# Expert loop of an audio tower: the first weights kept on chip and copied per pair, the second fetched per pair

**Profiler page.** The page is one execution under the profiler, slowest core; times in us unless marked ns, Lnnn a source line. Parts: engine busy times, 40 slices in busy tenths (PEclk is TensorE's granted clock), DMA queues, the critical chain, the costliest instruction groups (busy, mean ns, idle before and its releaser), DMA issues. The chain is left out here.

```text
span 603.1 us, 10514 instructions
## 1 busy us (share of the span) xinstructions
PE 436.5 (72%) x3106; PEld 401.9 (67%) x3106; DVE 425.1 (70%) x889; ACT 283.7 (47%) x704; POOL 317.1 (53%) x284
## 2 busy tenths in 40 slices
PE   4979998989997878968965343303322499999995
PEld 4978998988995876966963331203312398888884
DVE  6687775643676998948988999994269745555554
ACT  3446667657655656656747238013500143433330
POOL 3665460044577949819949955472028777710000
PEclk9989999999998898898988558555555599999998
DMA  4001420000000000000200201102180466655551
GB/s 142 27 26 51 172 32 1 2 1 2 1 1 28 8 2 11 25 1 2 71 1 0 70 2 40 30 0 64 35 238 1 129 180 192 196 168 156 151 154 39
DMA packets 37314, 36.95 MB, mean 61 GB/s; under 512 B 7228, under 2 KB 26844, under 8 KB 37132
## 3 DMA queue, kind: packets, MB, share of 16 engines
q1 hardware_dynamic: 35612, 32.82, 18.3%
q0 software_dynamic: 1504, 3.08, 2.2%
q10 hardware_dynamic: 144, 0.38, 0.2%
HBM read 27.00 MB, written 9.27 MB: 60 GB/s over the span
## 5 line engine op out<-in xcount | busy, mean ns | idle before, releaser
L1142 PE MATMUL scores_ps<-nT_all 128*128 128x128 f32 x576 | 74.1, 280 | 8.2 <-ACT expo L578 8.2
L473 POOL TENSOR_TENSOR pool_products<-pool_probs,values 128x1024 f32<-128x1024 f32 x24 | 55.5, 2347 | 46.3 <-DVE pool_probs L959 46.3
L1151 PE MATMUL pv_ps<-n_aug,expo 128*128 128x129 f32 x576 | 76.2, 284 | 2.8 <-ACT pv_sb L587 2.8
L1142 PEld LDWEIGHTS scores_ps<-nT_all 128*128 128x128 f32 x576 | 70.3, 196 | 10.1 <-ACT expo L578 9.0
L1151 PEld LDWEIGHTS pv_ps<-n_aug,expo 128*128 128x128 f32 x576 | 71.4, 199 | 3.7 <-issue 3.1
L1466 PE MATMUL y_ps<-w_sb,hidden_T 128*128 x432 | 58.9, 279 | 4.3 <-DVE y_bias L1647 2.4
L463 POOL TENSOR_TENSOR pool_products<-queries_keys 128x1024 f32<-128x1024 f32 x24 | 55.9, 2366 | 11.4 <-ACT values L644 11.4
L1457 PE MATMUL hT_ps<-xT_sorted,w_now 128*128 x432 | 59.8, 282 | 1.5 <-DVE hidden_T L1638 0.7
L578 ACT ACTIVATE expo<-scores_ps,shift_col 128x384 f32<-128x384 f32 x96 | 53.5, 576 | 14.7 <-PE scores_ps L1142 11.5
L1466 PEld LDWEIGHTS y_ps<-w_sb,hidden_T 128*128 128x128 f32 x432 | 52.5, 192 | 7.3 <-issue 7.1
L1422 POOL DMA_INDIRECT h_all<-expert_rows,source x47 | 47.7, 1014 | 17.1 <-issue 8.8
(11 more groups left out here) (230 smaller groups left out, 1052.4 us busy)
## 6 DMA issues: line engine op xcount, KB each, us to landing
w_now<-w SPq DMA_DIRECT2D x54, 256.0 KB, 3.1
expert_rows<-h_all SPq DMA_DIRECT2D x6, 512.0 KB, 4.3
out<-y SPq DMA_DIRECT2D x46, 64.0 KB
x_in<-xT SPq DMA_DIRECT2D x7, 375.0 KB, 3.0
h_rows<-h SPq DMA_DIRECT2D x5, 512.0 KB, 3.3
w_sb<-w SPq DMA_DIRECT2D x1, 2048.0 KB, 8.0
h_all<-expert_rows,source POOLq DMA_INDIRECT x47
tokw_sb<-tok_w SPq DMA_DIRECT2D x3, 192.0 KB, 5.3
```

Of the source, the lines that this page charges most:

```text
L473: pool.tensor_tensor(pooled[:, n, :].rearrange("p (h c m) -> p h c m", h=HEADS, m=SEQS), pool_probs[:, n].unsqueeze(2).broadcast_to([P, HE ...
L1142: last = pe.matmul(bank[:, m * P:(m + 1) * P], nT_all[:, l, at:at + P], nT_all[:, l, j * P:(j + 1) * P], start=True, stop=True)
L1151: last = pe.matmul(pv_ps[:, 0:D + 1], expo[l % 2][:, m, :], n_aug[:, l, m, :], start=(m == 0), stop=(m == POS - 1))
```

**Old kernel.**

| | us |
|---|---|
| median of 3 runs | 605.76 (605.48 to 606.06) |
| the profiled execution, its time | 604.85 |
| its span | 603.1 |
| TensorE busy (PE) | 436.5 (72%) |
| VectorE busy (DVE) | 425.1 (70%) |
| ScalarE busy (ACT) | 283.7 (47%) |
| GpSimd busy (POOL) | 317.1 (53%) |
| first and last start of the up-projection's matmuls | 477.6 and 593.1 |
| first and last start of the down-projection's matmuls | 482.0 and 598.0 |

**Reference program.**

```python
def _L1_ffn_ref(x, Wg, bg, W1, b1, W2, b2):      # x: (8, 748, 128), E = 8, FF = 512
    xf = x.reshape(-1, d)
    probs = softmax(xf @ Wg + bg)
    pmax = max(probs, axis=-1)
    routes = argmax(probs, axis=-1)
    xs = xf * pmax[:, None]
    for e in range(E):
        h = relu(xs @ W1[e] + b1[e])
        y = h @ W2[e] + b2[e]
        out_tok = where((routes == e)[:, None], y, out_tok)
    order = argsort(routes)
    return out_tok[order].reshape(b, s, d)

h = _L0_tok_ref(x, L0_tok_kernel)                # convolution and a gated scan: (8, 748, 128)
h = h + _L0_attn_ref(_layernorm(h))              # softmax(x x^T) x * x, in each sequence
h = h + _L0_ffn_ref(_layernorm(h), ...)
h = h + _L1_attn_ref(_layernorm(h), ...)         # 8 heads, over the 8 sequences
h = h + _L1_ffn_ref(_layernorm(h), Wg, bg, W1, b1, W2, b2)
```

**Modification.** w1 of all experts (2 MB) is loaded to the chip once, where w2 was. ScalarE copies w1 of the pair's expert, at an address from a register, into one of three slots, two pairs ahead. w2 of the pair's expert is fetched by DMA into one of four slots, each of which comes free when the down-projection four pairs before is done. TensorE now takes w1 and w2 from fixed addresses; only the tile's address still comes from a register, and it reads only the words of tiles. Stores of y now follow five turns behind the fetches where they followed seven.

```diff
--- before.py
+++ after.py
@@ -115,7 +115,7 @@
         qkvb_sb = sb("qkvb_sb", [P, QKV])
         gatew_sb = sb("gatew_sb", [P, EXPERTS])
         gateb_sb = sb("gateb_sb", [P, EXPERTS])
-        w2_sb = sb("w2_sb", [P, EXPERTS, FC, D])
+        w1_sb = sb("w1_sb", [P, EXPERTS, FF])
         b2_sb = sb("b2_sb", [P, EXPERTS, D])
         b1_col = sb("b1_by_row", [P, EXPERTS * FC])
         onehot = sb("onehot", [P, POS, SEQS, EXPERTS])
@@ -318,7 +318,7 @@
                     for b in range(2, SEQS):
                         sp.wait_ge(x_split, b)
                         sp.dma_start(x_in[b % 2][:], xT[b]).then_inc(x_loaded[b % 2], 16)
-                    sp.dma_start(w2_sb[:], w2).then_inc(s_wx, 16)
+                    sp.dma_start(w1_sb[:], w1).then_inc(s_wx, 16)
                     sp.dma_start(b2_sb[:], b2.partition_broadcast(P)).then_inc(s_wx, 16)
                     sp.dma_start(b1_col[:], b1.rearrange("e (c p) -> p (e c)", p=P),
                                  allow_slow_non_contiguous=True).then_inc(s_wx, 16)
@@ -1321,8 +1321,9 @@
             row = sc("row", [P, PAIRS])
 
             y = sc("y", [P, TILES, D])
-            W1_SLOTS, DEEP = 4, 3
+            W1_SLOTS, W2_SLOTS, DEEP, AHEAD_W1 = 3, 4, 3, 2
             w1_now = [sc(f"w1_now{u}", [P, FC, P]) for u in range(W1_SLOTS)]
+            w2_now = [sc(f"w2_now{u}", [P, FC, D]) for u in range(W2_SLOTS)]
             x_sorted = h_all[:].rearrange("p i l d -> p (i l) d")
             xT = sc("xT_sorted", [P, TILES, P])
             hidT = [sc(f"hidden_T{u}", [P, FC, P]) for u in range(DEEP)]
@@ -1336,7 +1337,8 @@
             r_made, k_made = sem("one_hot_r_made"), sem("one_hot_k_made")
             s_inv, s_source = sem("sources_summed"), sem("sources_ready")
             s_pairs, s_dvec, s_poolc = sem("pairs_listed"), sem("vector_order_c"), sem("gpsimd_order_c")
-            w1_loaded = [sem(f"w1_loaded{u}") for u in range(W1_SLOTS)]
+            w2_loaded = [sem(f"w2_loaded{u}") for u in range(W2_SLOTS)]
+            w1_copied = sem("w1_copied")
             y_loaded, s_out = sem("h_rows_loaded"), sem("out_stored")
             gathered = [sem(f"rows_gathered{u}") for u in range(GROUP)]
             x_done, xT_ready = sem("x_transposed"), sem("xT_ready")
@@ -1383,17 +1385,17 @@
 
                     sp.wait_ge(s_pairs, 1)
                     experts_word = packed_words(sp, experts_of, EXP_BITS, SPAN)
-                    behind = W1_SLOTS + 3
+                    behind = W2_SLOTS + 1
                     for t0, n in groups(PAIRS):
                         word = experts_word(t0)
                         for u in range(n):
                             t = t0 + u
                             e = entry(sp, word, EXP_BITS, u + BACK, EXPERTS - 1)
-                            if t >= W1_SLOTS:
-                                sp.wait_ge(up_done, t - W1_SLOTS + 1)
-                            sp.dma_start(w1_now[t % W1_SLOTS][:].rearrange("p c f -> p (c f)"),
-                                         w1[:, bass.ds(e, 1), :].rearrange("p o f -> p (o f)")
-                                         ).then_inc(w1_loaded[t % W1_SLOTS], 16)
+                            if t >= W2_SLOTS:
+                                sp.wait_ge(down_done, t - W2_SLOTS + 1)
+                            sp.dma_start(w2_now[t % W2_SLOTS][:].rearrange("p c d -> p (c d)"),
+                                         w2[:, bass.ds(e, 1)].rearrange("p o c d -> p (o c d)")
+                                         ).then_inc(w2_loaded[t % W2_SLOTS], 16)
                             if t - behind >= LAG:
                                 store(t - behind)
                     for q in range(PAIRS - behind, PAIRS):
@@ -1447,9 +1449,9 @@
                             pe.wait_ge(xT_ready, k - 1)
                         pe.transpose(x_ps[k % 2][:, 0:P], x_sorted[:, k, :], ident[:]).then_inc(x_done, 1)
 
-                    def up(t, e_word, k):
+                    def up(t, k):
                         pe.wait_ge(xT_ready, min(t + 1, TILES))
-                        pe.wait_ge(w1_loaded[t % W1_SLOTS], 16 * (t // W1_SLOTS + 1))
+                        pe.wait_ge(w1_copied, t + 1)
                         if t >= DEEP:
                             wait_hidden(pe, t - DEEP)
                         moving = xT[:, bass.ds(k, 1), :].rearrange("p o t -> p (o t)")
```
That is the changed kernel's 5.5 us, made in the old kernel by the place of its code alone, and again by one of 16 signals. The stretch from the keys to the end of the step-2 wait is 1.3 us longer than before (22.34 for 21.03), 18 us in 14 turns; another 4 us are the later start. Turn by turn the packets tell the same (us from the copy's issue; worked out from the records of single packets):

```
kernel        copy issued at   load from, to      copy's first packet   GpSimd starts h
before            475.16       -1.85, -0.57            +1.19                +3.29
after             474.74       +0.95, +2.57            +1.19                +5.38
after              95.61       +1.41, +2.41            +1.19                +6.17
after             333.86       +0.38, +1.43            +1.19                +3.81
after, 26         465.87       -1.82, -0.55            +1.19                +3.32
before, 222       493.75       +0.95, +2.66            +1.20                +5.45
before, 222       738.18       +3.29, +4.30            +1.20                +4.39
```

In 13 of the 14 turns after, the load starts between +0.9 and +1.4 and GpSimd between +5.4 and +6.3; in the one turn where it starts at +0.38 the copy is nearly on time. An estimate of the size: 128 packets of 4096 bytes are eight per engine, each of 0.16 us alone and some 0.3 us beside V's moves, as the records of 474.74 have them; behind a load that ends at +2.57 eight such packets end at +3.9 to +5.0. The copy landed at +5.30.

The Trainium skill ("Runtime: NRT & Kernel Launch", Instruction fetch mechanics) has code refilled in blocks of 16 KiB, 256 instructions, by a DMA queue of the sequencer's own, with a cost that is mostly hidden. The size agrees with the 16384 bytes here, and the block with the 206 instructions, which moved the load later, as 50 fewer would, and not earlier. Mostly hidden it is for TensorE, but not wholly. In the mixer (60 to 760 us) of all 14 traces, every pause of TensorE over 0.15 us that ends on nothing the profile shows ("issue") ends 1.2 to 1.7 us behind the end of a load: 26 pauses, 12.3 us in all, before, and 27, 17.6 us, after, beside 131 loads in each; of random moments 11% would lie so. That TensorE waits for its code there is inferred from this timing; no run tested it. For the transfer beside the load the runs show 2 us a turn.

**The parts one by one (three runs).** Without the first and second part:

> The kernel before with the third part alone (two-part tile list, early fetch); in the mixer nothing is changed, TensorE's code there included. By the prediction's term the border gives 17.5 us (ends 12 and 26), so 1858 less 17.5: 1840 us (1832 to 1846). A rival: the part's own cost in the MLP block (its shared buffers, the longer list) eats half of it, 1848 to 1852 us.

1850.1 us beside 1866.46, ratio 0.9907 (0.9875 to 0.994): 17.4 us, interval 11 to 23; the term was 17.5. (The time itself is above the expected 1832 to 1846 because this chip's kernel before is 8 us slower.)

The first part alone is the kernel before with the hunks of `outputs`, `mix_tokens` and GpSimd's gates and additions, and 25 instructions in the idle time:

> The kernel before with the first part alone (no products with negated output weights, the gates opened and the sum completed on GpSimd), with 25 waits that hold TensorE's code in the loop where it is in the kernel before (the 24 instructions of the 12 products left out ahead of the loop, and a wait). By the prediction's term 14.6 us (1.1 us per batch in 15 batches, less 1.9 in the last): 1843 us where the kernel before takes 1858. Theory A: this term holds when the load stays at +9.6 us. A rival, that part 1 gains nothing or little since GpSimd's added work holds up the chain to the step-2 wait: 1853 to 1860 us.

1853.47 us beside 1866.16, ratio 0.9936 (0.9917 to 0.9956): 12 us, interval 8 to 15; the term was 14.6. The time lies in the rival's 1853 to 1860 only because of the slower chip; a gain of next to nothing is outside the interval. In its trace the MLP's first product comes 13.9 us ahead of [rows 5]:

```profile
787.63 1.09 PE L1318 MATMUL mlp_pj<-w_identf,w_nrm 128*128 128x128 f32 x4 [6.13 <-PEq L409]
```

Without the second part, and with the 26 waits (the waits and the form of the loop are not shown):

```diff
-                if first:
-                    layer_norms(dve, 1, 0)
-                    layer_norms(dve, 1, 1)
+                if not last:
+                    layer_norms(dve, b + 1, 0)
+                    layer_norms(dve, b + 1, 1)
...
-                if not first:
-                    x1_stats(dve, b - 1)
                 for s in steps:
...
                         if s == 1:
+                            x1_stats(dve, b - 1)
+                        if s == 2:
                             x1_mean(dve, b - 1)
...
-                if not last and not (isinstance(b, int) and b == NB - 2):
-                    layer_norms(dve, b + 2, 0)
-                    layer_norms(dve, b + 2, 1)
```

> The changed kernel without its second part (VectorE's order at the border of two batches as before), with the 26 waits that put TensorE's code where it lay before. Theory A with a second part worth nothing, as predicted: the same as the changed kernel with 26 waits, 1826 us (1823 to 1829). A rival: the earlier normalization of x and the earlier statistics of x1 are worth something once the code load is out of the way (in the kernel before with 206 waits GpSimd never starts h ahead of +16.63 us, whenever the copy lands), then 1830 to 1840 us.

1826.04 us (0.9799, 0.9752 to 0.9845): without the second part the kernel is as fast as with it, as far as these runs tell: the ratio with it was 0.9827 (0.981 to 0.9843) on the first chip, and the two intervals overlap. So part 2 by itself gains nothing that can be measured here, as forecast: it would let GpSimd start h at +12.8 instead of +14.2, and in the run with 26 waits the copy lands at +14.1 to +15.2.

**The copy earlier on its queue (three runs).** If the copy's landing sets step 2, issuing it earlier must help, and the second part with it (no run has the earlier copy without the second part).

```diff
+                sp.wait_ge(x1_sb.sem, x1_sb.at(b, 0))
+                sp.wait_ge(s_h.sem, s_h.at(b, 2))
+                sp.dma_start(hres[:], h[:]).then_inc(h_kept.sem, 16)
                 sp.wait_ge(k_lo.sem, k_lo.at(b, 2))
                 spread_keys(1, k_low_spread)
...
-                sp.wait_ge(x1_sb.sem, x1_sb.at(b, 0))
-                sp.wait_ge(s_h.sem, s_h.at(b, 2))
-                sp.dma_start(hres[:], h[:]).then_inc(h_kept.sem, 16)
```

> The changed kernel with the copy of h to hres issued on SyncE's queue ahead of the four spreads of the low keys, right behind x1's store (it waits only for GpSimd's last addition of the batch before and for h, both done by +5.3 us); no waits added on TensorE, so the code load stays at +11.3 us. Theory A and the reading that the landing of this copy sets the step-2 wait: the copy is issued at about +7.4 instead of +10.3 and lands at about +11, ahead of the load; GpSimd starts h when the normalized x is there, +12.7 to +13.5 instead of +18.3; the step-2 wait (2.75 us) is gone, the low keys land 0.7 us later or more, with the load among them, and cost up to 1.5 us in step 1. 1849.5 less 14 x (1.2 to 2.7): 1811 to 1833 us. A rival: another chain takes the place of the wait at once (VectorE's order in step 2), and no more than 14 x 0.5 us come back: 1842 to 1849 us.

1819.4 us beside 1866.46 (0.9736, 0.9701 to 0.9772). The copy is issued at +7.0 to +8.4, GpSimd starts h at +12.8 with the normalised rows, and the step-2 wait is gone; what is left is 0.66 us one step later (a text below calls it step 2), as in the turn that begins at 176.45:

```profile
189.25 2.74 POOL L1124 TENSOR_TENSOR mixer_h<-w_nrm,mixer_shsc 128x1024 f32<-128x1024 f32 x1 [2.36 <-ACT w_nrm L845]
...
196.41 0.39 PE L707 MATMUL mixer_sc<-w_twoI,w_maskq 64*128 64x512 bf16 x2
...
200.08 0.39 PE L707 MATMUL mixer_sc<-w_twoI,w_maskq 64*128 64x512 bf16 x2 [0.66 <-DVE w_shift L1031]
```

************

■ AIM OF THE TASK: Each line of the records that contains the string "fetched" must be copied.

■ EXERCISE RESULT:
# Expert loop of an audio tower: the first weights kept on chip and copied per pair, the second fetched per pair
**Modification.** w1 of all experts (2 MB) is loaded to the chip once, where w2 was. ScalarE copies w1 of the pair's expert, at an address from a register, into one of three slots, two pairs ahead. w2 of the pair's expert is fetched by DMA into one of four slots, each of which comes free when the down-projection four pairs before is done. TensorE now takes w1 and w2 from fixed addresses; only the tile's address still comes from a register, and it reads only the words of tiles. Stores of y now follow five turns behind the fetches where they followed seven.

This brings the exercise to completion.